LA PORTEE DE LA DESCENTE DU « TCHODJO » DONNANT LE TON AUX RITES INITIATIQUES DES EVALA
La société kabiyè est organisée en classes d’âge masculine et féminine qui donnent lieu, pour l’homme à une initiation en deux temps –efalu (est à contraction de eyu kefalu, c’est-à-dire « homme nouveau ») vers 18 ans, kondo vers 20 ans. Du côté de la femme, une seule initiation est programmée (akpendou) vers 17 ans, qui prélude son mariage. Le jeune garçon ne devient évalu qu’après initiation. La première initiation l’introduit dans la classe des évala pour trois ans (R. Verdier, 1982, p. 73 ; N. L. Gayibor, 2011, p. 316-317) et met un terme à l’enfance. La seconde est l’affirmation de l’homme adulte, en pleine force de l’âge. À quand remontent les luttes évala et en quoi la descente du tchodjo conditionnent celles-ci ?
Figure 3 La force et l’endurance pour vaincre son adversaire
Source : Linitiateur Evala 2017, p. 9.
Dans le déroulement des luttes traditionnelles évala, le prêtre traditionnel (Tchodjo) joue un rôle très déterminant.

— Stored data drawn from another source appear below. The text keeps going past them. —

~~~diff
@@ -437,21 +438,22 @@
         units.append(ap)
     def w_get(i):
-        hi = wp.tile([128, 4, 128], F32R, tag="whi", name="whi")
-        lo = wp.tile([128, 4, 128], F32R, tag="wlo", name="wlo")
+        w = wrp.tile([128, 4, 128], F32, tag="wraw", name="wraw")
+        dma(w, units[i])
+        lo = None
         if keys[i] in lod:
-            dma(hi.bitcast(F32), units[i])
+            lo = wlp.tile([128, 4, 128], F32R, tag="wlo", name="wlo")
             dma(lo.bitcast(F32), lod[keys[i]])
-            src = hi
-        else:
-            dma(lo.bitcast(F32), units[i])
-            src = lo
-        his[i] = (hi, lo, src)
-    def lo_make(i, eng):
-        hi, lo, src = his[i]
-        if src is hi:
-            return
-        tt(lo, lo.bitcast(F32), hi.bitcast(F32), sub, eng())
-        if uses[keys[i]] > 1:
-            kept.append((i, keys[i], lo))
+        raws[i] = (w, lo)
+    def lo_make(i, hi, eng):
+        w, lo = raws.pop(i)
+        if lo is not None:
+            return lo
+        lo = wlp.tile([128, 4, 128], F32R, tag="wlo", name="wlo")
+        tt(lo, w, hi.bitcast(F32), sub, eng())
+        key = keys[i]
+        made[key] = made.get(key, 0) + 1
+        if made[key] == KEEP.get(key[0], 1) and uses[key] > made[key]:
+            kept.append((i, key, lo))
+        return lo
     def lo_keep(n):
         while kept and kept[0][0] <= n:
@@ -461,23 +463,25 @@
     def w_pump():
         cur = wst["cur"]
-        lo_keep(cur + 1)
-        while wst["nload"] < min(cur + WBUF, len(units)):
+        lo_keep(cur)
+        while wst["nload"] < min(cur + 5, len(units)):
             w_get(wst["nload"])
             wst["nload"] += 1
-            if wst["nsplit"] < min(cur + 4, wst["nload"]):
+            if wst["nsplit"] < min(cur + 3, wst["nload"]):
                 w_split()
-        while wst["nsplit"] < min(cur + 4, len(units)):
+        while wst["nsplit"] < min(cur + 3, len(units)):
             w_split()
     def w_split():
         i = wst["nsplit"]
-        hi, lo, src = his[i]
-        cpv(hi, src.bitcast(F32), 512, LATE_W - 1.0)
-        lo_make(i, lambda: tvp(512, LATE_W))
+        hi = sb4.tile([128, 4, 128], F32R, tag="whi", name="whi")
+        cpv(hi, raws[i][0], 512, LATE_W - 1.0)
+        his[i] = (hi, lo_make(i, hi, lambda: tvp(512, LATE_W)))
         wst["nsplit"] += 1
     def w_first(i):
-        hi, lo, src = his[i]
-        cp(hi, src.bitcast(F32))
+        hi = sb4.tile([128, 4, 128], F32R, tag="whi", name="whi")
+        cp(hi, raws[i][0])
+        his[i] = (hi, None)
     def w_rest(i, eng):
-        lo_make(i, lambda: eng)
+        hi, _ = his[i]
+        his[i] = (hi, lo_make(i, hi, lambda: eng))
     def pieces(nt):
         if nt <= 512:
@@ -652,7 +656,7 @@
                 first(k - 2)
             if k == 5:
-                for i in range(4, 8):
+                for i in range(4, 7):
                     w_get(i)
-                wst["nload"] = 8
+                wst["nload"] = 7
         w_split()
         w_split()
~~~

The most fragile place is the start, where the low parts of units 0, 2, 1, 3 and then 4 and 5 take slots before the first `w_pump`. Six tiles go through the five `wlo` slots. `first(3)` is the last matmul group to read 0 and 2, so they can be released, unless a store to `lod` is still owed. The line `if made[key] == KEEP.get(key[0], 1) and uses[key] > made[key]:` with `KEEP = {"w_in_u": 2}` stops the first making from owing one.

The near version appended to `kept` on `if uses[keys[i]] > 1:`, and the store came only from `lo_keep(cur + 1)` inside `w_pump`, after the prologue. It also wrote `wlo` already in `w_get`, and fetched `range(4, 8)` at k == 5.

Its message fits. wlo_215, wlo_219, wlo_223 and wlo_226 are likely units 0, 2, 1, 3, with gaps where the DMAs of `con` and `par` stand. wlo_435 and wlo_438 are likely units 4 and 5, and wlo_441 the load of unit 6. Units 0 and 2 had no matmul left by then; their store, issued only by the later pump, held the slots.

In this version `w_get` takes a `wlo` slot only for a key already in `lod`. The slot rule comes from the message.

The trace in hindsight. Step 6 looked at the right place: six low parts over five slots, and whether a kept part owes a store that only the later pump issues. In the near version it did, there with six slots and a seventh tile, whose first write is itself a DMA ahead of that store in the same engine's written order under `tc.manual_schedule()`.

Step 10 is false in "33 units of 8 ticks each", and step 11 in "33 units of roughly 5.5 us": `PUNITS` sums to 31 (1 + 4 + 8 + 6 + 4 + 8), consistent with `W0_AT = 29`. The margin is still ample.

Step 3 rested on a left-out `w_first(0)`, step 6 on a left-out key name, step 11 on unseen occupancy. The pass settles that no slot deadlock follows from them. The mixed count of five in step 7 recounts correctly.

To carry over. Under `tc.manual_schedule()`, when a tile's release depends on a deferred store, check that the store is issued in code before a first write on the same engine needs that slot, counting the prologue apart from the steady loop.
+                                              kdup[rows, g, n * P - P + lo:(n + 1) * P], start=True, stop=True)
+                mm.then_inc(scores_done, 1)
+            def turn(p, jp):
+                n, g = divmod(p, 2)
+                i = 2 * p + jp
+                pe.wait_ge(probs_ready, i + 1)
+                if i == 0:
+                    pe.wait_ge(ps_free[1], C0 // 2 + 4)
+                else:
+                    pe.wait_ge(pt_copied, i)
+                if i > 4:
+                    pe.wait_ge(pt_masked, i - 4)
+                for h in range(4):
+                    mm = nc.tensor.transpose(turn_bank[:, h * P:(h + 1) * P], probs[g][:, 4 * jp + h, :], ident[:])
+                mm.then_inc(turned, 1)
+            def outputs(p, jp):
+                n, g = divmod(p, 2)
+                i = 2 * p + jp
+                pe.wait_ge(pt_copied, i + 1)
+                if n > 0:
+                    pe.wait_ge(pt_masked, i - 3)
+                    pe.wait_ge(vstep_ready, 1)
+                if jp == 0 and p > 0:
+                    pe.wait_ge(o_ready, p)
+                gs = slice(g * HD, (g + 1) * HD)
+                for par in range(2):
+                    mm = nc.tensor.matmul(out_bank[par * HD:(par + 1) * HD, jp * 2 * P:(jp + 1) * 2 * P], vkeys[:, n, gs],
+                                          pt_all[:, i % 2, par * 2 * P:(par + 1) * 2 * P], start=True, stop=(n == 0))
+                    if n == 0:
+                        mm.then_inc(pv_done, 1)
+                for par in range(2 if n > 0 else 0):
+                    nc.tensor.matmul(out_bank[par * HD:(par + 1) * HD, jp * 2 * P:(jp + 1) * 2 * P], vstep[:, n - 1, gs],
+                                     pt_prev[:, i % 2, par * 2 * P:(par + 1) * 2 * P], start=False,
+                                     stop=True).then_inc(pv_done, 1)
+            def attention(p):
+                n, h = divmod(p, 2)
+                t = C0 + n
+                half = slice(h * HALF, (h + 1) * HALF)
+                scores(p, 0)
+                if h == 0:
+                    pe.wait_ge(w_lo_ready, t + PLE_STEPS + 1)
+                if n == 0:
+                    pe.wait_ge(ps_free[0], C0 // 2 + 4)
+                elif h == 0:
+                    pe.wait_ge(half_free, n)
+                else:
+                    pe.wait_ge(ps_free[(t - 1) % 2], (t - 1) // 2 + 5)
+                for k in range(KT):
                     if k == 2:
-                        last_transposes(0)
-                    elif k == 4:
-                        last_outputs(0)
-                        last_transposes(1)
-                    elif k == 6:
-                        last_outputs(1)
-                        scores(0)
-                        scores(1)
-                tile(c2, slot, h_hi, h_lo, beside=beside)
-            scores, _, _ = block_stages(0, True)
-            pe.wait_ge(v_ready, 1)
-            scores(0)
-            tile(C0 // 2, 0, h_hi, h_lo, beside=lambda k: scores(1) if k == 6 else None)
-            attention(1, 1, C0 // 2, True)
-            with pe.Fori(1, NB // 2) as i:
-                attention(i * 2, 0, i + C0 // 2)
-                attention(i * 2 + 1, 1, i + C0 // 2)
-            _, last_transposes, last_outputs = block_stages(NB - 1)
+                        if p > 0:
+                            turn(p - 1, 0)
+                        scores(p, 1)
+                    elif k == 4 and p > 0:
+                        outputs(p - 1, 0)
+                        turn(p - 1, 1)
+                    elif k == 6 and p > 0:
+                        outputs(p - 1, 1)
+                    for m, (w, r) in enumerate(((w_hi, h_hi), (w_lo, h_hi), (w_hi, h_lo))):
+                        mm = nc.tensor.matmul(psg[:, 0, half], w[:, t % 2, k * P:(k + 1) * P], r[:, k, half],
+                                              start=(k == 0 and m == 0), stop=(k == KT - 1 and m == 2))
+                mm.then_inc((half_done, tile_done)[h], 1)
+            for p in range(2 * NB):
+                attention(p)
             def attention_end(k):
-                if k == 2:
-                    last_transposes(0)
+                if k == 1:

Véritable chef spirituel, le Tchodjo annonce en effet, le début des cérémonies de la fête évala et toutes autres fêtes traditionnelles par un rituel appelé « descente du tchodjo » de Tchinlinlao (Bénin) à Lao, en passant par Farindè (Binah) et Kouméa.
En général, les dates auxquelles se tiennent les cérémonies sont fixées par les consultations des oracles suivies de l’autorisation accordée par les grands prêtres appelé « Tchodjo ». Il est au début et à la fin de cette fête traditionnelle en veillant pour qu’elle se déroule dans les meilleures conditions. Après les luttes, il fait une tournée dans les lieux sacrés pour remercier les ancêtres d’avoir permis la bonne tenue de cette fête traditionnelle.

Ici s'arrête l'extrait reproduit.